The significance level determines where the critical value(s) will be for the distribution for the null hypothesis. And, you will have the same critical values for a 1-tailed test with $\alpha$ and a 2-tailed tests with $2\alpha$.

Assuming you want to reject the null, this means you want a value to fall in the critical region (that is "beyond" the critical values). If you fail to reject, you make a type II error, and the probability of this happening is $\beta$. Power is defined as $1-\beta$ (the probability of NOT making a type II error).

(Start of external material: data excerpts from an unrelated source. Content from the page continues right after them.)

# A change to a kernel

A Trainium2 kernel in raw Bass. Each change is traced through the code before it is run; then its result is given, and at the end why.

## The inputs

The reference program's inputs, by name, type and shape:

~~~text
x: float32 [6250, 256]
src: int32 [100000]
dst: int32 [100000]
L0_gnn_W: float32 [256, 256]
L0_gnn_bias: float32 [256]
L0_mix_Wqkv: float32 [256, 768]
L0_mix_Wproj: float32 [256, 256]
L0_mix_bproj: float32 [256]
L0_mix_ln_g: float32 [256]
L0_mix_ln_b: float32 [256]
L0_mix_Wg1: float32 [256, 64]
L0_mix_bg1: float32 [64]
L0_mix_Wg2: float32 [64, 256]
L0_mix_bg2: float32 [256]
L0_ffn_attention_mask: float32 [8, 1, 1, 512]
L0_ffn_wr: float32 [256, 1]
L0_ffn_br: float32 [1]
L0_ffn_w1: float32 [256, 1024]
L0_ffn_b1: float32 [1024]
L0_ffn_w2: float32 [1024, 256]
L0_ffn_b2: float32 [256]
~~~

The calculation for $\beta$ is to find the probability of being in the non-critical region of the null distribution for the actual distribution (which you estimate using the expected effect size). For a one-tailed test, this region is (essentially) unbounded, usually something like $(-\infty,\nu_\text{c.v.})$. Whereas for a two-tailed test, this region if bounded, usually something like $(-\nu-\text{c.v.},\nu_\text{c.v.})$...and thus smaller. So, $\beta$ is smaller for a 2-tailed test than a 1-tailed test...which means the power is bigger for a 2-tailed test than a 1-tailed test.

However, the assertion that they are approximately the same is usually reasonable, as that "extra" non-critical region area in the 1-tailed test, $(-\infty,-\nu_\text{c.v.})$, the probability of that occurring for the "real" distribution is usually quite small.

Happy to provide a numerical example using a normal distribution if this will help clarify.